Indeed. Dating sites have a legitimate (and I'd say moral) need to protect their customers from all kinds of nasty business. If the only way to do that is through the use of PII, and that use is well-documented in the privacy statement, and the data is not being used for unrelated purposes, this should be well within the bounds of GDPR.
In the past three and a half years I have witnessed four cases in which this exact method (cross-linking remote IP addresses to detect spammers/attackers/bots/etc.) has been an issue with GDPR, but I am sure those downvotes and the general tech-centered HN'y wave-off as misinformation have a better standing in EU courts these days since the fear-mongering GDPR hype is mostly over as it seems.
People can claim it all day long but it was determined that IP addresses are only PII in the hands of an entity who can actually associate it with a person, like an ISP.
Yes, you are right.
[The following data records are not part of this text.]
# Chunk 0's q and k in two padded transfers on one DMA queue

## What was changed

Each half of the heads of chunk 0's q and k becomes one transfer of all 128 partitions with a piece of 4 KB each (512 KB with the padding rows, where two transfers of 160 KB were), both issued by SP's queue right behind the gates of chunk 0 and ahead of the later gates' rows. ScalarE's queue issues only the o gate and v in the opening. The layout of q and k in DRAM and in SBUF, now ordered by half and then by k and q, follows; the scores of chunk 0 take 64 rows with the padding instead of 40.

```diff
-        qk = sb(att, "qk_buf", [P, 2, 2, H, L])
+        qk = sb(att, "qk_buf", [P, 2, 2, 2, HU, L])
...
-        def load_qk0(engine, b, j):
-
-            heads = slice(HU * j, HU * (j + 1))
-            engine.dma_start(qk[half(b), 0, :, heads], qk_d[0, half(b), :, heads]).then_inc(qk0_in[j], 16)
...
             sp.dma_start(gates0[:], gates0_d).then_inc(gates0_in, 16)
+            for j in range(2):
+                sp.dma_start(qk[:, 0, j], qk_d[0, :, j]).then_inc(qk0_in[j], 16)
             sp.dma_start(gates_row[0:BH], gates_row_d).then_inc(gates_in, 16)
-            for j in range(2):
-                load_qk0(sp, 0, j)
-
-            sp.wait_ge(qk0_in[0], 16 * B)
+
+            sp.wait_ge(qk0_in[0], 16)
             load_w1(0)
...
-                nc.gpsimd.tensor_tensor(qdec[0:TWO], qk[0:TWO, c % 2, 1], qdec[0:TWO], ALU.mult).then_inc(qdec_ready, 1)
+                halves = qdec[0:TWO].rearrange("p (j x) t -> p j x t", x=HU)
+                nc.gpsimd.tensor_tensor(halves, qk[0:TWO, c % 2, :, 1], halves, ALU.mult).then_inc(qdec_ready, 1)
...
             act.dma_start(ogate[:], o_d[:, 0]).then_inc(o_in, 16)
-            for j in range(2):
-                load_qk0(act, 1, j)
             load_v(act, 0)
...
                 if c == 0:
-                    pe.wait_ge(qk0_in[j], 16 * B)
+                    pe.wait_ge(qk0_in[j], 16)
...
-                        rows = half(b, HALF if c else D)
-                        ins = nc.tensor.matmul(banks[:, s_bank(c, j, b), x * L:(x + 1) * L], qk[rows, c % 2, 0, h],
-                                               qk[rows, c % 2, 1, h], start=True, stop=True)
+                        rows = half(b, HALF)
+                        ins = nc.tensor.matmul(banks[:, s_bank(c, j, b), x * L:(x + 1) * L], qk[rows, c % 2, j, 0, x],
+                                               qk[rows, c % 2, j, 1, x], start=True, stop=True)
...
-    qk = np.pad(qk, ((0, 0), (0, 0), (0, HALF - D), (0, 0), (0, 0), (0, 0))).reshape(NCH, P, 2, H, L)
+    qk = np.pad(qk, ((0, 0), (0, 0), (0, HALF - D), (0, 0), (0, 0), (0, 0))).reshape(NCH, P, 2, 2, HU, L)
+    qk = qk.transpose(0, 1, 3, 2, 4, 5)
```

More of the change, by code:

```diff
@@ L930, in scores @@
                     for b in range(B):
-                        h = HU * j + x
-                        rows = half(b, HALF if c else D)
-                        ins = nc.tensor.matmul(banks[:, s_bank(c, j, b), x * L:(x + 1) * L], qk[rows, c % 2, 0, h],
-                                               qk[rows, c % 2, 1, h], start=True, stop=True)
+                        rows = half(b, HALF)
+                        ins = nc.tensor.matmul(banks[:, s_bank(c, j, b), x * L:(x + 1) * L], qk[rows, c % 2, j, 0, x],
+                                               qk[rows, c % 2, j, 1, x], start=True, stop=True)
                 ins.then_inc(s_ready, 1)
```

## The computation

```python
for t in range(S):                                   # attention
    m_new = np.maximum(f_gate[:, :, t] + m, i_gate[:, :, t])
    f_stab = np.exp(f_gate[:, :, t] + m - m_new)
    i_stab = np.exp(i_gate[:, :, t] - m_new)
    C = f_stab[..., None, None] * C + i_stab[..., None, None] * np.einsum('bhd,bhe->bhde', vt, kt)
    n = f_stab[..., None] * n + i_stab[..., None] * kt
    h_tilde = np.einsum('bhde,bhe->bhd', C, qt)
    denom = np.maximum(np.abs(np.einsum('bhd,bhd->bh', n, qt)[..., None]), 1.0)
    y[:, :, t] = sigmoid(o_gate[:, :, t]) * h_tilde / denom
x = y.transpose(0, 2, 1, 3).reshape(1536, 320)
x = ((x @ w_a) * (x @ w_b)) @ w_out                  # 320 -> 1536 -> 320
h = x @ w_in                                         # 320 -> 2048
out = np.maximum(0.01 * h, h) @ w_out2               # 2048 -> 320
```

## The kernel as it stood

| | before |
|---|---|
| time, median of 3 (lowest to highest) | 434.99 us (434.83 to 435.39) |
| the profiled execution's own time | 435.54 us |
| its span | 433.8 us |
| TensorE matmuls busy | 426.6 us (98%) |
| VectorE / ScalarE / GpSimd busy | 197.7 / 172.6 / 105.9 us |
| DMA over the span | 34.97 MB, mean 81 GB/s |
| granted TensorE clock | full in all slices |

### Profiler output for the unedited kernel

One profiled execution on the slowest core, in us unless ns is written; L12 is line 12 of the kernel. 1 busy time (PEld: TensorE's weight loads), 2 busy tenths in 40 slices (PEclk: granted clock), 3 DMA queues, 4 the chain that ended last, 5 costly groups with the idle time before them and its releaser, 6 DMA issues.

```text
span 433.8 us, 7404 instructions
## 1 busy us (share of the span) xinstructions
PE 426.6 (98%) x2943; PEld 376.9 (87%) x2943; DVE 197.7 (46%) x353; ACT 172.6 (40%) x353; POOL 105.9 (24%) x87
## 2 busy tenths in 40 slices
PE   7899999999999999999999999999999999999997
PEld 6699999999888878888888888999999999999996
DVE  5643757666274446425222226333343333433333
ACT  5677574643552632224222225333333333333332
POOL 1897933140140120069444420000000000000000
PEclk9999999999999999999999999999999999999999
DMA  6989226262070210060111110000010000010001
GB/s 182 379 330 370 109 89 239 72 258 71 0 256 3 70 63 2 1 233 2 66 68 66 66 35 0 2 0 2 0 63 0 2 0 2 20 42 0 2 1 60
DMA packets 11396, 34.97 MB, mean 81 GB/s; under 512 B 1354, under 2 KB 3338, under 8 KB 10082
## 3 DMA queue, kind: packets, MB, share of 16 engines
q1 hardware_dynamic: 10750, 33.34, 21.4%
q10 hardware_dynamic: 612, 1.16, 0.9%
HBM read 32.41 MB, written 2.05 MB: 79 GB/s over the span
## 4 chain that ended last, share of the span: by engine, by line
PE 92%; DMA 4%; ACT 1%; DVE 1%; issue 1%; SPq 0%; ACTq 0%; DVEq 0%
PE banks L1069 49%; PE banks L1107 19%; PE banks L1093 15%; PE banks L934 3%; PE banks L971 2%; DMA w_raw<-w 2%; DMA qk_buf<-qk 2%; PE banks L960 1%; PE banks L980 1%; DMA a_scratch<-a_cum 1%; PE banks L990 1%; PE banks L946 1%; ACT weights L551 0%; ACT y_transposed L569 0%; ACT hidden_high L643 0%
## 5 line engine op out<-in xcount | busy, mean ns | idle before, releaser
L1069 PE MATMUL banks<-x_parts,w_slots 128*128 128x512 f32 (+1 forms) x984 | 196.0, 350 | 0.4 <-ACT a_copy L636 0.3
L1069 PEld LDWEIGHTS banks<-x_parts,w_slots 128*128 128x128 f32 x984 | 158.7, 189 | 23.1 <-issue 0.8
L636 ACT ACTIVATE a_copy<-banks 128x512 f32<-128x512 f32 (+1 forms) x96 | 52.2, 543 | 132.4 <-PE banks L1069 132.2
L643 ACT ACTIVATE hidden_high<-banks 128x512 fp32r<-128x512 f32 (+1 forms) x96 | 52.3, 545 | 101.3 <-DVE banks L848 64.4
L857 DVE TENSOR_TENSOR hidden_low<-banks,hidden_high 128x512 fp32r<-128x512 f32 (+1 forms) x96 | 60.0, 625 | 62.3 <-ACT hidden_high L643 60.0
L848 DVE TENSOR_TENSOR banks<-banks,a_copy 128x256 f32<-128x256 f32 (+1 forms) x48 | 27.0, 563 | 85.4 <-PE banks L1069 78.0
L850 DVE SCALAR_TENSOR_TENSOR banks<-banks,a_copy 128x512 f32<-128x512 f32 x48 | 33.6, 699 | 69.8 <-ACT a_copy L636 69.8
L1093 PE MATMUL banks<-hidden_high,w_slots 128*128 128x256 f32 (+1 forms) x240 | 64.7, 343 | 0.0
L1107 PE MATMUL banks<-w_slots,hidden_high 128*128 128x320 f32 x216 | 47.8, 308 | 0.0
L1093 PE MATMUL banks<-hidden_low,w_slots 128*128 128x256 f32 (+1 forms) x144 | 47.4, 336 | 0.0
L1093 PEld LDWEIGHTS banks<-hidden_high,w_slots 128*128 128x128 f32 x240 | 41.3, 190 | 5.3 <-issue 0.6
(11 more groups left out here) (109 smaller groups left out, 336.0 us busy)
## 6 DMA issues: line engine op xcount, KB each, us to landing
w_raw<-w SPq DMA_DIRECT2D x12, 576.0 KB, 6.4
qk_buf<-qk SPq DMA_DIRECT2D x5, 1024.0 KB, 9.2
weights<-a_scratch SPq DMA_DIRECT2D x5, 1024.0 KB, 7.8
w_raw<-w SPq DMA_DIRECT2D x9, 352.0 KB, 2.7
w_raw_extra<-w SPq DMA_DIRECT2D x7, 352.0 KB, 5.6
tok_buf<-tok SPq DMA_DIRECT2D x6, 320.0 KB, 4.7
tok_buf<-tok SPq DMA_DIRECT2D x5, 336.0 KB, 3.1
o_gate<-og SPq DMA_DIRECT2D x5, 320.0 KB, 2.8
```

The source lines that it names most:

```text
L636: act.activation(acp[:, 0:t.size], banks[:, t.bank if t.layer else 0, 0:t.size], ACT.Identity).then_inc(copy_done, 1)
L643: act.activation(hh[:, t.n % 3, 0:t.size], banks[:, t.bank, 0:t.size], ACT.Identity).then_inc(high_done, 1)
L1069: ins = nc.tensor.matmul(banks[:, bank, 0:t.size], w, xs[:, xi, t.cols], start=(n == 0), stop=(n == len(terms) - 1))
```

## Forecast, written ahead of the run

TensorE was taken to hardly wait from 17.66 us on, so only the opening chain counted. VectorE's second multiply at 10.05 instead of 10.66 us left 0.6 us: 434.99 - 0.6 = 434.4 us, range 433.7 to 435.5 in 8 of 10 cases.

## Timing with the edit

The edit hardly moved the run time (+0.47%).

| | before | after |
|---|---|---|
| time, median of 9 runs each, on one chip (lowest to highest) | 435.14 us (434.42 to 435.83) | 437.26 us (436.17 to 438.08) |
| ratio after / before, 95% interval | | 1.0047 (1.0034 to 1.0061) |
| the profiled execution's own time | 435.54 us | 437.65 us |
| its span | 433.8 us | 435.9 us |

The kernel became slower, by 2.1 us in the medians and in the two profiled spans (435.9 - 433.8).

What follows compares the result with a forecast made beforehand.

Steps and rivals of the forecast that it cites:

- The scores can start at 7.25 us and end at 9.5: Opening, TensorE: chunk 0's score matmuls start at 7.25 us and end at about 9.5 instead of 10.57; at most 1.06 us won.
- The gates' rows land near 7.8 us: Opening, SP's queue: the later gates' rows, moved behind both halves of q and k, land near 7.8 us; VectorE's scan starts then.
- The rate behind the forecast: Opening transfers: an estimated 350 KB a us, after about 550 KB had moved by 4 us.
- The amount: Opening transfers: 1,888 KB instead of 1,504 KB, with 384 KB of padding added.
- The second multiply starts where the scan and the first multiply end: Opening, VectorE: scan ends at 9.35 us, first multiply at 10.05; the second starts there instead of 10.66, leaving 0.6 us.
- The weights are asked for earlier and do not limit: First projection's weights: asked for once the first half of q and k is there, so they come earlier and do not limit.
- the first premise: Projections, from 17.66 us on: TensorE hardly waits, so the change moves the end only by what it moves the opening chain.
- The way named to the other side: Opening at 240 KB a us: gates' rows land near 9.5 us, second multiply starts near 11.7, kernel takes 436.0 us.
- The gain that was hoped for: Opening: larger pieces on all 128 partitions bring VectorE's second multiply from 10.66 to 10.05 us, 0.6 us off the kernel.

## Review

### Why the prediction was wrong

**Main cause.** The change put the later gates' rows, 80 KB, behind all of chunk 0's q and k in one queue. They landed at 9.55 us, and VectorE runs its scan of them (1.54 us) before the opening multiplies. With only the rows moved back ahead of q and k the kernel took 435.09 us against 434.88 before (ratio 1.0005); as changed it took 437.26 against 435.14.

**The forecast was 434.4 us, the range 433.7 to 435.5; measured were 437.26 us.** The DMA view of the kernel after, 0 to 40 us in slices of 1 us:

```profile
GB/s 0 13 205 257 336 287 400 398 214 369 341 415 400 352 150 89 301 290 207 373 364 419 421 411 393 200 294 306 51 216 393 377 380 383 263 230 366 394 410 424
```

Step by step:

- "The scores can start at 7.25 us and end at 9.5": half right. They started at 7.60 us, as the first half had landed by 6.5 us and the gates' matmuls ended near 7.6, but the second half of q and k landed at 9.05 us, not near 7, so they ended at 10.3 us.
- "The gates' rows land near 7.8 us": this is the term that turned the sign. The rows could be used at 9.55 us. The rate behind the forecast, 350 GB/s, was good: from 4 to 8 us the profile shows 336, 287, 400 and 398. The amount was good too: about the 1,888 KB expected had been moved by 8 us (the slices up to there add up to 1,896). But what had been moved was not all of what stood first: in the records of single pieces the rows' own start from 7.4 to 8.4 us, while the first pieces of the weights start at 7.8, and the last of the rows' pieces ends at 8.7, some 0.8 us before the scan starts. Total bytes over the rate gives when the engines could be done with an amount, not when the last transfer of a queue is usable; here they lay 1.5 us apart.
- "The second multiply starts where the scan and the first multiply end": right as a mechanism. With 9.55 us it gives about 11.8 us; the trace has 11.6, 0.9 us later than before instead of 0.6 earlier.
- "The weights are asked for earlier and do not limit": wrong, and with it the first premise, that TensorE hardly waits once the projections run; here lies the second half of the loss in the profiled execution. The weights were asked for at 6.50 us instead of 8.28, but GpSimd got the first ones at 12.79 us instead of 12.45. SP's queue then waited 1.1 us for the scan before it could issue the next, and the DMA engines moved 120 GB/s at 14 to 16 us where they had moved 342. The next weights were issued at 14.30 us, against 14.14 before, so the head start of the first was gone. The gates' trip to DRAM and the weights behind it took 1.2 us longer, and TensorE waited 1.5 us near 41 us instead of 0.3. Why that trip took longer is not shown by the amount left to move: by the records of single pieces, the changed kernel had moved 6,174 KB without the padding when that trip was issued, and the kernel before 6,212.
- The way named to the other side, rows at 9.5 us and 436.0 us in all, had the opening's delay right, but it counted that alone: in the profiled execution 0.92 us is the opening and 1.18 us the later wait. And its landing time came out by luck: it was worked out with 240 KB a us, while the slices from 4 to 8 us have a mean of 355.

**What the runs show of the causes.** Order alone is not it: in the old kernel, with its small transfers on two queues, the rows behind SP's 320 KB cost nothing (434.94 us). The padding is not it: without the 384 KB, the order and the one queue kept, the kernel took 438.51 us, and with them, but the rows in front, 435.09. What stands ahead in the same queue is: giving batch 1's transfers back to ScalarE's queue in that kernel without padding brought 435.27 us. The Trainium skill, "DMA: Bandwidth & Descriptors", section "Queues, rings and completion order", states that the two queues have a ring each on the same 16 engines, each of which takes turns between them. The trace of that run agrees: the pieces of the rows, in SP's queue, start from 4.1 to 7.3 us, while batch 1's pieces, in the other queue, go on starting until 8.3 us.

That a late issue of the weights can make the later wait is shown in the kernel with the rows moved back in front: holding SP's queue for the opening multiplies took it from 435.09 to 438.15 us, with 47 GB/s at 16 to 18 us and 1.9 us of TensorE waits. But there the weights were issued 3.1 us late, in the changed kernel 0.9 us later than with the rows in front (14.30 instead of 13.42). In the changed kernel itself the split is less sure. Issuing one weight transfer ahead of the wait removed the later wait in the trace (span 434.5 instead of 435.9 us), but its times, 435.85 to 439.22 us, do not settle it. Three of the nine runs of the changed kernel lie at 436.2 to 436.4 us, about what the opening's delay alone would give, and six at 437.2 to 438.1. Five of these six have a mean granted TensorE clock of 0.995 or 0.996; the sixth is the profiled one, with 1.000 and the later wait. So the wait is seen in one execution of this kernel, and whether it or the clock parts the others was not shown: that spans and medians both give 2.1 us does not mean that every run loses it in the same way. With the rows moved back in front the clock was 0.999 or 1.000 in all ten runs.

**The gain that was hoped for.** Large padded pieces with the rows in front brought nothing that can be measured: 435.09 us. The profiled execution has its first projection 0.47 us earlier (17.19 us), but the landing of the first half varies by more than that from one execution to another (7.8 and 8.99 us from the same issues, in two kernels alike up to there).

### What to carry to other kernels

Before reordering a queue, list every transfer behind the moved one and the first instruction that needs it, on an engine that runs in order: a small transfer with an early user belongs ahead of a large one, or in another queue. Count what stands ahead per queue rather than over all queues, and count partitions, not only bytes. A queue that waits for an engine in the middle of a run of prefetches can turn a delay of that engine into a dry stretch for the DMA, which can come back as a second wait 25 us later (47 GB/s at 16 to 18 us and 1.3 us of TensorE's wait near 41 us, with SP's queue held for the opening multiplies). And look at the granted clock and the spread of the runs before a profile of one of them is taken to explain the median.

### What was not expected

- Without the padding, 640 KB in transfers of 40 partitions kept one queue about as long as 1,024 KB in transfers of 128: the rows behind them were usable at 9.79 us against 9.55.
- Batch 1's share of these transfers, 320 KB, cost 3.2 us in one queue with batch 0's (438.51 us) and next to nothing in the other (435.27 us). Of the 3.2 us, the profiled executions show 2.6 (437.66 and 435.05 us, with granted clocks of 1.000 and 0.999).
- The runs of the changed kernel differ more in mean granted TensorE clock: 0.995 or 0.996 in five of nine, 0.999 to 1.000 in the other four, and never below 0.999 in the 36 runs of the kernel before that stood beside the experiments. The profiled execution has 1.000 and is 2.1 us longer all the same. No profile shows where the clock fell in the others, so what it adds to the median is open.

No way for a dating site for example (as stated by the original comment) to make a relation between an IP address and the person behind it. It's all fake profiles or some other strawman argument anyway, right? Like who uses his real name, address or even picture for something like that?! That'd be just ridiculous ...
It sounds like that's what they're doing, in order to find other spam accounts:
> We'll manually review all accounts that use (more than one of) those ip addresses.
Obviously only vanviegen knows what they're doing, but here is what I'd do (IANAL!):
1. Identify offender (scammer/spammer) using other methods like manual review
2. Block offender as described, and only now start logging the IPs for them (claim: at that point it's legitimate interest)
3. If another user now uses one of the IPs, assume their also offenders and log their IPs as well to weed out false positives (claim: they use the known offender IPs, so there is a good chance their also offenders -> leg. int.)
4. Ban all actual offenders and delete associated IPs for false positives.
It's possible they're doing this flow and just simplified it for posting here.
Saving the IP/geolocation could also be legitimate interest to identify altered locations. E.g. say you're US based and suddenly login from $abroad they could send you a 2FA mail to secure your account.
Even with all that, the IP address itself still doesn't represent a person in the hands of that dating site.
An ISP can identify which IP address has been assigned to your phone, at what time, on what tower and exactly what points in time that IP addressed changed. It can also associate the device itself with the IP address.
An IP address on a cable modem can be associated with a particular account for a house or a business office, but even it can't positively identify the person in the house or at the business who was using it to connect to a particular website.
And yes, as you said, anybody can create a fake profile. A coworker could create a fake profile on a dating site of you if they wanted to and that IP address still doesn't positively identify you.
The name, address, photo...all of that is absolutely PII and covered by GDPR.
The IP address isn't and is also used for legitimate security purposes. People trying to get them scrubbed under GDPR are overreaching on a piece of data they have no right to have scrubbed.